The space industry has evolved from an industry dominated by NASA to one that includes private space companies. As the industry has grown, so has the number of launches per year, with 104 successful launches in 2020, 133 in 2021, and a record-setting 180 launches to orbit in 2022. This growth is expected to continue, driven by demand for services like satellite internet and space tourism.

However, the increase in launches has led to concerns about the environmental impact of the space industry, particularly the pollution caused by rocket launches and space junk. Rocket launches emit pollutants such as carbon dioxide, water vapour, soot, nitrogen oxides, alumina particles, and chlorine, which can deplete the ozone layer, leading to potential health risks such as skin cancer, cataracts, and immune disorders. The soot from rockets is also much more efficient at heating the atmosphere compared to soot from other sources.

The space industry is also contributing to the problem of space junk, with decommissioned satellites, rocket debris, and remnants of old space stations left in Earth's orbit or ditched in the Pacific Ocean. This debris can interfere with the operation of satellites and pose a threat to the environment.

Despite these concerns, some companies are experimenting with new types of fuel and propulsion systems that may reduce pollution. For example, SpaceX's Starship uses a mix of liquid methane and liquid oxygen, which produces less soot than kerosene-based fuels. Blue Origin's BE-4 rocket runs on liquified natural gas, and while it still releases methane, a potent greenhouse gas, it produces less soot.

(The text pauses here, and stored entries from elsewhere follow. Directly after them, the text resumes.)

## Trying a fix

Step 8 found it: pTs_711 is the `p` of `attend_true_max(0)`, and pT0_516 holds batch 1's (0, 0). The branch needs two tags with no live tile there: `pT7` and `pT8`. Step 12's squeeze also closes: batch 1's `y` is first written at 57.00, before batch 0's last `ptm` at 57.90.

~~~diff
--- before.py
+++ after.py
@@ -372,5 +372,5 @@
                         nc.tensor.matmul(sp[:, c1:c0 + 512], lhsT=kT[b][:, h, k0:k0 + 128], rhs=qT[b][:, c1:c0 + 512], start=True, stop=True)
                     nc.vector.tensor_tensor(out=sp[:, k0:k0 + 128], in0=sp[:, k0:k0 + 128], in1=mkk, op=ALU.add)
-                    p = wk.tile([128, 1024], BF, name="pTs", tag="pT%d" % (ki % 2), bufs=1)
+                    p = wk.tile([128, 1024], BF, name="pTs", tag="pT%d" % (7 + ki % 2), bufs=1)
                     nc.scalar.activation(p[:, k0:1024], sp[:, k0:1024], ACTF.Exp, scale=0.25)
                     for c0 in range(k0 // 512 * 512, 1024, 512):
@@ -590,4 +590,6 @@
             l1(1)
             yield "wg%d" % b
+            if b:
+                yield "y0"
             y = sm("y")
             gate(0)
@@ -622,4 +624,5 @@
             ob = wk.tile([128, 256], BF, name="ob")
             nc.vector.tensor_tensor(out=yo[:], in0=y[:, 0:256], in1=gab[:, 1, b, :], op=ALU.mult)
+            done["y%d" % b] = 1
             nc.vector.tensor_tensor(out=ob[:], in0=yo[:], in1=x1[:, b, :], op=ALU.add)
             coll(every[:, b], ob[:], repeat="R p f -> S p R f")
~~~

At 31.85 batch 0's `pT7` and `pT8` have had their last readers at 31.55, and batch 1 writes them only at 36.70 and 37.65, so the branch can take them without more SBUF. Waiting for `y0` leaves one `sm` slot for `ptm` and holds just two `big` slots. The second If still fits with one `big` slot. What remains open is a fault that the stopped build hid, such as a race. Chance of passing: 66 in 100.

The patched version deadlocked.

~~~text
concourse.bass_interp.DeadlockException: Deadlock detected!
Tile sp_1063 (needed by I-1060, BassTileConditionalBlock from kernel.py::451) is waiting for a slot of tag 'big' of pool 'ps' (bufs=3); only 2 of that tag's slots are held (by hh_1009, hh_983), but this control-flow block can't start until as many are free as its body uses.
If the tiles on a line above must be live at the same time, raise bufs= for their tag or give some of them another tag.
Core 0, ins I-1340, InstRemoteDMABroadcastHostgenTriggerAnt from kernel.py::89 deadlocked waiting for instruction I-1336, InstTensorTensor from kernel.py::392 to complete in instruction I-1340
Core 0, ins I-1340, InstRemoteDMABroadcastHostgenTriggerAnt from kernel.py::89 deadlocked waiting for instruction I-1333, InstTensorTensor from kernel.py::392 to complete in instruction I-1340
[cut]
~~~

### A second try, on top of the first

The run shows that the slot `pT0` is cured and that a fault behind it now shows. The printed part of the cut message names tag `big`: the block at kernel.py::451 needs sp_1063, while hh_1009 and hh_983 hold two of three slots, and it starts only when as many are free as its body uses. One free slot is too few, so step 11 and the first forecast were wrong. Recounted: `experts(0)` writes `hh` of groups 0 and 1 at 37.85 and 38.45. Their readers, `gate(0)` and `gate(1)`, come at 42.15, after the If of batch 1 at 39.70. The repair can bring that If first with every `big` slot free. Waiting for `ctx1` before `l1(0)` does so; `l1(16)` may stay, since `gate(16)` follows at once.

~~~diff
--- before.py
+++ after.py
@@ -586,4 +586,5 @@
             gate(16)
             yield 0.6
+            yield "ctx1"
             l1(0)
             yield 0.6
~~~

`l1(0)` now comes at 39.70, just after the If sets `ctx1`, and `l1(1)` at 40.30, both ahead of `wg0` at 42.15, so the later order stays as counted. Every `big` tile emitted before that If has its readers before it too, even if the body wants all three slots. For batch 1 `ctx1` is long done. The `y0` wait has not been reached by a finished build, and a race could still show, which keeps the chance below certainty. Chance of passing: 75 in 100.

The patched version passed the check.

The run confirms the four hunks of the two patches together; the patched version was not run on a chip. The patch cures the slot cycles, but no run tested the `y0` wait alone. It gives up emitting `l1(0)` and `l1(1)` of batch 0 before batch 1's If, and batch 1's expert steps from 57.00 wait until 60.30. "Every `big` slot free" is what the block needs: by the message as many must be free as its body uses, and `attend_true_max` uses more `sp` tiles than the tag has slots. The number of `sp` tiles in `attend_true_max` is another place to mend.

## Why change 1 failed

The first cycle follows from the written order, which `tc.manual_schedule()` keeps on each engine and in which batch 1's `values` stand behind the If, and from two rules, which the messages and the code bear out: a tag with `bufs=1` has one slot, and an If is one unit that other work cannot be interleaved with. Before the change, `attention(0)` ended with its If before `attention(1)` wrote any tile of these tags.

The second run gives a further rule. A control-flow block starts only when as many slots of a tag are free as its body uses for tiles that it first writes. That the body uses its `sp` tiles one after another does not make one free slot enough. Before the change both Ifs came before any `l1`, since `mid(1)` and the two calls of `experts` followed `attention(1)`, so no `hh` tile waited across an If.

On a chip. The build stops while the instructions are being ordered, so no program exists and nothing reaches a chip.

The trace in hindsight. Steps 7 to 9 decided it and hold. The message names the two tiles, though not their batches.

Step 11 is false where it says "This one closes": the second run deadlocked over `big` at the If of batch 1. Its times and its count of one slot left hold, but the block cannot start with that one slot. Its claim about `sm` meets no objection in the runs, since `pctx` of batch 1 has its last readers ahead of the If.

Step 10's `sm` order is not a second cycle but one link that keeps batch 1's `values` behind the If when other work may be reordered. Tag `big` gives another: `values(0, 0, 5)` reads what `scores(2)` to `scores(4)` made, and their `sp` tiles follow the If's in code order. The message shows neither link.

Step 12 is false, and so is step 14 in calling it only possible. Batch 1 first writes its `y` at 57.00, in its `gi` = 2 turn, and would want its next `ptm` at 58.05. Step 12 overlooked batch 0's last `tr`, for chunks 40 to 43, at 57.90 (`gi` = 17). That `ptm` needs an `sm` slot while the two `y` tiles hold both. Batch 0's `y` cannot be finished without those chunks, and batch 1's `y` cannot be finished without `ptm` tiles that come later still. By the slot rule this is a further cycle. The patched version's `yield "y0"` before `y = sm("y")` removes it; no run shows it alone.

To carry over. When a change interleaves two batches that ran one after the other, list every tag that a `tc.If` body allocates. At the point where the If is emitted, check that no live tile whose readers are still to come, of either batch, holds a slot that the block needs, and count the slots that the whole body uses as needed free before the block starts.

In addition, the reuse of rockets can help to reduce the carbon output associated with the manufacturing process. Rockets powered by hydrogen or methane can also become carbon neutral if the production of the fuels is powered by renewable energy sources.

As the space industry continues to grow, it is important to consider ways to mitigate its environmental impact. This may include the development and adoption of cleaner fuels and propulsion systems, the reuse of rockets, and the implementation of regulations and standards to promote more emissions-friendly practices. By addressing these challenges, the space industry can strive for sustainable growth while minimizing its impact on the environment.

Frequently asked questions

Rocket launches are a human activity that injects emissions above the troposphere, into the stratosphere and mesosphere. The pollution from rocket launches is expected to reach 10 gigagrams a year in a couple of decades, along with a temperature rise in parts of the stratosphere of as much as 1.5 degrees Celsius, and a thinning of the ozone layer.

The composition of rocket propellants determines the kind of air pollutants that are emitted during the launch process. Carbon dioxide (CO2) is a common emission, as well as nitrogen oxides, alumina particles, water vapour, and chlorine.

The percentage of fossil fuels burned by the space industry is only about 1% of that burned by conventional aviation. Rocket launches account for less than 0.01% of all CO2 emissions. However, the manufacturing of a rocket is much worse for the environment than the launch itself.

Some companies are experimenting with new types of fuel that may burn cleaner. For example, SpaceX’s Starship burns liquid natural gas, which is almost pure methane, and produces less soot residue. A rocket running on hydrogen or methane can become mostly carbon neutral if the production of the fuels is powered by a renewable energy source.

Aside from rocket launches, the space industry also pollutes in other ways. Discarded satellites and rocket debris burn up and leave a stream of pollutants in the atmosphere. The re-entry of satellites and rocket boosters has been found to change the composition of the stratosphere, which houses the ozone layer.